All lines of the material below that include the string "inputs" are to be copied.

▸ **DATA TO USE**:
* * *

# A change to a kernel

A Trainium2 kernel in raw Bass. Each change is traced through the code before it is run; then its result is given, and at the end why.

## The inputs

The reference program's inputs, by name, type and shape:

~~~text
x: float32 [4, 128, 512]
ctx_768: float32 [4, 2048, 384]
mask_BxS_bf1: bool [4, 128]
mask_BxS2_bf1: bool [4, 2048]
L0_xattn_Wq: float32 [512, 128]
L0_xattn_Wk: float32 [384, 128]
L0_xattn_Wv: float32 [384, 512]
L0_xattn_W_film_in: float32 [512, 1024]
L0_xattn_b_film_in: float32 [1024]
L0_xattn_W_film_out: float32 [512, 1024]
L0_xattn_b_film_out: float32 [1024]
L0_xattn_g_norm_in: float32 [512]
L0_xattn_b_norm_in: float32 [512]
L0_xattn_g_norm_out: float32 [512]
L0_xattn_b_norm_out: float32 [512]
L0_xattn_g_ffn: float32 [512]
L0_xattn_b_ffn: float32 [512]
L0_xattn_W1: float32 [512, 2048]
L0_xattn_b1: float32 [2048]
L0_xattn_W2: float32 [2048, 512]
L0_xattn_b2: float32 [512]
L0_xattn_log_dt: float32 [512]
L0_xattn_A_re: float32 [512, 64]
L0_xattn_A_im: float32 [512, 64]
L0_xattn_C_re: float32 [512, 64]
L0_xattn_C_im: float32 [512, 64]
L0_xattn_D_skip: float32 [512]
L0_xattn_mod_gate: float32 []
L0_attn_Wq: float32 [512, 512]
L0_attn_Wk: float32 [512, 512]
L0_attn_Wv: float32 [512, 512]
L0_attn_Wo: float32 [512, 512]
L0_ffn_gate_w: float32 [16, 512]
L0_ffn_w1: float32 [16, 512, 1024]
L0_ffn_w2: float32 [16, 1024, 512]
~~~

* * *

▸ **EXPECTED ANSWER**:
## The inputs
The reference program's inputs, by name, type and shape:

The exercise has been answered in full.